Доронин тихо выругался и пошел к начальнику цеха.
— Базарим! Конвейер шлепает вхолостую, а мы базарим, — Георгий Зосимович Широкий — начальник пятого цеха — смотрит выше наших голов куда-то на стену. Он всегда смотрит выше, дальше, как подобает начальнику. Руки его в карманах коричневого нейлонового плаща, поблескивающего, словно чешуя. Лицо оплывшее, жирное. Он еще нестарый человек, что-то около сорока. Но «раскормлен, как боров под рождество». Это не мои слова, Люськины. Впрочем, боровом никто его не зовет. Широкий имеет три утвердившиеся клички — Румяный, Шмоня, Первый. Ну, Румяный — понятно, почему: щеки у Георгия Зосимовича будто у красной девицы — заря алая. Шмоня — от слова «шмон», которое, как пояснила Люська, на блатном жаргоне означает «обыск». Первый — Широкий всегда и везде стремится оказаться первым. Это не просто честолюбие. Это своего рода пристрастие, подобно тому, как бывает пристрастие к нарядам, папиросам, вину...
— Разговоры, пересуды! А время рабочее тик-тик-тик... — Широкий отодвинул рукав, посмотрел на часы.
Кто-то протяжно зевнул. Я оглянулась. Лица у девчат были незлобные, скорее любопытные. С такими лицами у нас в Ростокине наблюдают за ссорой соседок, за алкашом, которого подбирает милиция.
— План! Вы подумали о плане?! — Почему-то не своим голосом, возможно от волнения, выкрикнул Широкий.
— Я им говорил, — оправдывался Доронин. — Говорил: поймите, что план большой; помните, что нас мало...
— Нас мало, но мы не маленькие, — пошутила Люська Закурдаева, которая стояла впереди всех, чуть ли не лицом к лицу с Дорониным. Она вообще любила шутить. Но шутки ее часто бывали замусоленные, как старая колода карт.

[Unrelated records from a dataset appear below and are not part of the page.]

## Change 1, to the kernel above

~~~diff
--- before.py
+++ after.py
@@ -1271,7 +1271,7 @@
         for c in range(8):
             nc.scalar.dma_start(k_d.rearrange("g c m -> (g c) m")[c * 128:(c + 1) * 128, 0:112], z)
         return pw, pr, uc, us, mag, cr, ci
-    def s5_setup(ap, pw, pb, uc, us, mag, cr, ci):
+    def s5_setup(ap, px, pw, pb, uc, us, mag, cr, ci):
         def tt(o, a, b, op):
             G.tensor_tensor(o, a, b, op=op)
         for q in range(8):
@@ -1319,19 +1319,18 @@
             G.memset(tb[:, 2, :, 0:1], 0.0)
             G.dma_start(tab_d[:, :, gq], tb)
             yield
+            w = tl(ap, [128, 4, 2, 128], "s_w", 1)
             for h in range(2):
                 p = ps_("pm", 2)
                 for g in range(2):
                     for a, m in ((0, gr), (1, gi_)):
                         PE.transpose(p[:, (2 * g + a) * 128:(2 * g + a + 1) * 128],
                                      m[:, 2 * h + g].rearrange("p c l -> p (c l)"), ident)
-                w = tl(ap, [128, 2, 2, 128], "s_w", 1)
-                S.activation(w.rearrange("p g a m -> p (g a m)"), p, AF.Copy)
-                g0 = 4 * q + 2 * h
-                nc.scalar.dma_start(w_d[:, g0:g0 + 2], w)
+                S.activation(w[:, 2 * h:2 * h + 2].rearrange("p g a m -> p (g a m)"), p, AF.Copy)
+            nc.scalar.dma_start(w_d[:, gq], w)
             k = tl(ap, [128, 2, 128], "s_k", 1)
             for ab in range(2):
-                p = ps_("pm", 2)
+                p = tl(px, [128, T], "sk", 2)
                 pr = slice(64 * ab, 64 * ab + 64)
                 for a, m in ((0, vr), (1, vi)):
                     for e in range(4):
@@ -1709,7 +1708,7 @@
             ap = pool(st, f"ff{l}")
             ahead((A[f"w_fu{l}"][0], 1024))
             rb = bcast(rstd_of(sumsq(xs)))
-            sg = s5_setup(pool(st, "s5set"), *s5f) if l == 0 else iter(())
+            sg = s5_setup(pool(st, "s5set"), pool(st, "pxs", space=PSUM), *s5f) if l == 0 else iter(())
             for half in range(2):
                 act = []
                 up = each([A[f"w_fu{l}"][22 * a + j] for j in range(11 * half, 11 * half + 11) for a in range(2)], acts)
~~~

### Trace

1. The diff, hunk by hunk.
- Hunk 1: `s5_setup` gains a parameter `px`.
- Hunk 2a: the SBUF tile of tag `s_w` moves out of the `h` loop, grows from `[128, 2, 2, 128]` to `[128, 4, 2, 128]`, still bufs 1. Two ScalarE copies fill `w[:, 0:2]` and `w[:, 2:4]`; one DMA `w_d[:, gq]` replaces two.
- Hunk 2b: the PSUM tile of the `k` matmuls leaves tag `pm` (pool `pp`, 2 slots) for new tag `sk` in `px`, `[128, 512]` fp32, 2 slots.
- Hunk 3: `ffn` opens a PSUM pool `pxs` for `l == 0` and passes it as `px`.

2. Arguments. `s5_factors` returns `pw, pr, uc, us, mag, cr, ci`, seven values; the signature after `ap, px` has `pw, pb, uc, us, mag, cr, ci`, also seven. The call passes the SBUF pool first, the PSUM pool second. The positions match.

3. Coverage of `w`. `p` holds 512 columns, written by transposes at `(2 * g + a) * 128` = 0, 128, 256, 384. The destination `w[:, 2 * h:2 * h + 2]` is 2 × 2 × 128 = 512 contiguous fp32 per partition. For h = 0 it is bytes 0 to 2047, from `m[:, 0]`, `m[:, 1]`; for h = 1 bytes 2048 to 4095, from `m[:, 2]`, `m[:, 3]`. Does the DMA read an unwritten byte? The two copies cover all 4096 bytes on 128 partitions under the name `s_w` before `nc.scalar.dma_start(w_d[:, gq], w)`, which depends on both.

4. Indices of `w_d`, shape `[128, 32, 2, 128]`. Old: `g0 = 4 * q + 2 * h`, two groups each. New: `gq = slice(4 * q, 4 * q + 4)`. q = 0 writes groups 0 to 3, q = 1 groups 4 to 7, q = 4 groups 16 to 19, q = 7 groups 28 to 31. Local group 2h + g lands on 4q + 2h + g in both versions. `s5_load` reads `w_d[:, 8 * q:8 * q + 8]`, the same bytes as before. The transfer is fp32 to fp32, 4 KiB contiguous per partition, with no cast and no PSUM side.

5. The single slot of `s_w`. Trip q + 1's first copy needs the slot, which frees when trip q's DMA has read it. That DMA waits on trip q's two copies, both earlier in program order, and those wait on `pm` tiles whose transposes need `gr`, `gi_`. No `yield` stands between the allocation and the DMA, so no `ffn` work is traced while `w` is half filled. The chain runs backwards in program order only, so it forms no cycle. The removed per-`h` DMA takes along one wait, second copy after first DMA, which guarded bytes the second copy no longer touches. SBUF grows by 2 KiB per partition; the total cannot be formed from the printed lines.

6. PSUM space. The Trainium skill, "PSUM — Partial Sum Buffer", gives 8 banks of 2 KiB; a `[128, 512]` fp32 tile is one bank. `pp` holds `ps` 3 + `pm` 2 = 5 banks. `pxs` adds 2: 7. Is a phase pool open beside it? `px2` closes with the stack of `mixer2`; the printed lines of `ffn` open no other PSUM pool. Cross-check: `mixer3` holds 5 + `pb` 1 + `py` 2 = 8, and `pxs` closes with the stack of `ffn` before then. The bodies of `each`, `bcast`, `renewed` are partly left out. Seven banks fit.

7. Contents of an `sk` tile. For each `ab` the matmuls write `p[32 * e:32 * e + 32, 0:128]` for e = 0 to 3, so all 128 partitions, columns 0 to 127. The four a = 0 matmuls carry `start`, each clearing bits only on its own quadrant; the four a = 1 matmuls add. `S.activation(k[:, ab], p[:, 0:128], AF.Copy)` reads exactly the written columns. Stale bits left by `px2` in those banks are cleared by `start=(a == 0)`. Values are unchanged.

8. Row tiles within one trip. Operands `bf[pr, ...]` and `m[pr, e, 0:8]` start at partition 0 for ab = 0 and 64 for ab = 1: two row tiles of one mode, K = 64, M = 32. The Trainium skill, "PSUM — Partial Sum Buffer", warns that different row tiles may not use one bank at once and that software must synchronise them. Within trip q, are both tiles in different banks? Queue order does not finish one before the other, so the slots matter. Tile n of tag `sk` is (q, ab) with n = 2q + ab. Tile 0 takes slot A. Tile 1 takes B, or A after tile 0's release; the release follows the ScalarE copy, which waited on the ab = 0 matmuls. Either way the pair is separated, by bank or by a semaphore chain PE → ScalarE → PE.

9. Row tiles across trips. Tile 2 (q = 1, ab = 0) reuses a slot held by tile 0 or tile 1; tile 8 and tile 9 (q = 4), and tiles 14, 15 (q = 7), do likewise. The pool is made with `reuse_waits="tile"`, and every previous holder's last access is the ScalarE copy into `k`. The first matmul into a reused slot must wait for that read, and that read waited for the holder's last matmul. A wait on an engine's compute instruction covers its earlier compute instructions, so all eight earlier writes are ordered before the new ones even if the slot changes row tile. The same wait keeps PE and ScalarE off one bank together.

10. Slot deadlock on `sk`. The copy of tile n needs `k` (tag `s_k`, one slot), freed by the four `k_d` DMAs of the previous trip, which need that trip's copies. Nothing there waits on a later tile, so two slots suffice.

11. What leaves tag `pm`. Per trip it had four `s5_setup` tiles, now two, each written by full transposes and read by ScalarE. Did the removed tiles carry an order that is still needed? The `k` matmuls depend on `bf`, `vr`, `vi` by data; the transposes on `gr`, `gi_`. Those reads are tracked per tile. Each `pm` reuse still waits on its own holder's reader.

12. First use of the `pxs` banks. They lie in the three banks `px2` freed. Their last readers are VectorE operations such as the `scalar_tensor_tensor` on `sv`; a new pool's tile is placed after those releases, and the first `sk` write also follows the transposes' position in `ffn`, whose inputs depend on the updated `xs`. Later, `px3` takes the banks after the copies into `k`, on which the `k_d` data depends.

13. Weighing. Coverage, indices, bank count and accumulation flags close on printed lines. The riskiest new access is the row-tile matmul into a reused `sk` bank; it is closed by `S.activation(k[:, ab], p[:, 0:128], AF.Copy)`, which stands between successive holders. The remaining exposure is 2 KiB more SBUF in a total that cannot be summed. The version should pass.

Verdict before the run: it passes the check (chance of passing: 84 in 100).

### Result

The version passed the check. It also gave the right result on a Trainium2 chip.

— Вот слышите, Георгий Зосимович, весь и сказ... — возмущенно выложил Доронин. — А что с нее взять? Беспартийная она. И не комсомолка...
— Я член профсоюза, — напомнила Люська.
— Это точно! — повысил голос Широкий. — Это точно! Паршиво обстоит у нас в цехе с профсоюзной работой. Распустил ты их, Иван Сидорович. Старый уже. Хватил лет.

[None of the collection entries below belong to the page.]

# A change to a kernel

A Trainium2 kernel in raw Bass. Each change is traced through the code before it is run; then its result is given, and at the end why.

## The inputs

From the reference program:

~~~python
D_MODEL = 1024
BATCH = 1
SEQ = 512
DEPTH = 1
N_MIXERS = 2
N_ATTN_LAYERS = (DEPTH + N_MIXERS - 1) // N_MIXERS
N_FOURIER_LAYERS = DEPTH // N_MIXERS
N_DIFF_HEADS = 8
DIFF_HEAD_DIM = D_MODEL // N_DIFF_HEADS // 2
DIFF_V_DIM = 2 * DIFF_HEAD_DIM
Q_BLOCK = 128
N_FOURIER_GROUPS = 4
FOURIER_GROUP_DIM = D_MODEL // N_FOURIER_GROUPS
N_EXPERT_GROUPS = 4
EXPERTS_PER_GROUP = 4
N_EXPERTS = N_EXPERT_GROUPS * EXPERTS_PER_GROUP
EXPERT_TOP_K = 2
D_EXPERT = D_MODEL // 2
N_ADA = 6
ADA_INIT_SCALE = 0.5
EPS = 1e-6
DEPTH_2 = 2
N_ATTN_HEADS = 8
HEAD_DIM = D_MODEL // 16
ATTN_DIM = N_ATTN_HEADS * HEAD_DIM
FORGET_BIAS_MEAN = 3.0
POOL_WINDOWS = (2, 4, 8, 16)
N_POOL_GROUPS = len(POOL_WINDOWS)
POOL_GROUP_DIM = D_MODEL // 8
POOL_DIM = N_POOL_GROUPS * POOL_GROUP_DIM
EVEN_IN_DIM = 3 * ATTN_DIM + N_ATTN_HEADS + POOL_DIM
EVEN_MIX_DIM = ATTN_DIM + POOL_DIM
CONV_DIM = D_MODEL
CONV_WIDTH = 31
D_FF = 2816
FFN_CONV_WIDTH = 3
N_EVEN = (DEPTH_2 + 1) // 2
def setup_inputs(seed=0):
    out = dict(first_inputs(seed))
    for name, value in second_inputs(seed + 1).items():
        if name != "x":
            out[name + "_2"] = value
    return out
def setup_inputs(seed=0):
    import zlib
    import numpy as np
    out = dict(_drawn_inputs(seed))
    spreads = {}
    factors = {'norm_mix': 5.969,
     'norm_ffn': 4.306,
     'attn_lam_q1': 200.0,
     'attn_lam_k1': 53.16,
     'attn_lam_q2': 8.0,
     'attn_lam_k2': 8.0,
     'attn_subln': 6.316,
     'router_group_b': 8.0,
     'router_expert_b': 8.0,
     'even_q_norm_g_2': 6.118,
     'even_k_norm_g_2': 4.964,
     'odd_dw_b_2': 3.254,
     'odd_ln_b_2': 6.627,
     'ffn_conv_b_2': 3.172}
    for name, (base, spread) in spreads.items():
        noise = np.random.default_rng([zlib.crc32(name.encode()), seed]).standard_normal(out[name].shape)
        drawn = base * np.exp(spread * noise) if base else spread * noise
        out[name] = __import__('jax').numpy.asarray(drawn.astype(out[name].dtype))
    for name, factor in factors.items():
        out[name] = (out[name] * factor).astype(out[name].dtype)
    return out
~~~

Сник сразу Доронин, обмяк, словно мяч, из которого выпустили воздух. Оправдываясь, сказал:
— Не драться же мне с ними.
— Побьют они тебя. Это точно! — нахмурился Широкий, хлопнул ладонью о ладонь. — Решение такое: немедля вниз за табуретками. В восемь часов всем быть у станков. Полчаса отработаете после смены. — Повернул голову к Доронину: — Зачинщиков записать. Прогрессивку срезать. Закурдаеву пиши первую.
— Я ее и так запомню, — сказал Доронин.
— Самодеятельность кончай! Запиши, чтобы все было чин чином.
Вновь посмотрел выше нас, на стену. Произнес укоризненно:
— Табуретками побрезговали, стульев мягких захотели... Эх вы!
— Все не так, Георгий Зосимович! — я говорила каким-то стеклянным, неживым голосом. — Дело не в табуретках и не в стульях. Нам обидно, что фабрика, вернее руководство фабрики, не уважает и нас, и наших гостей.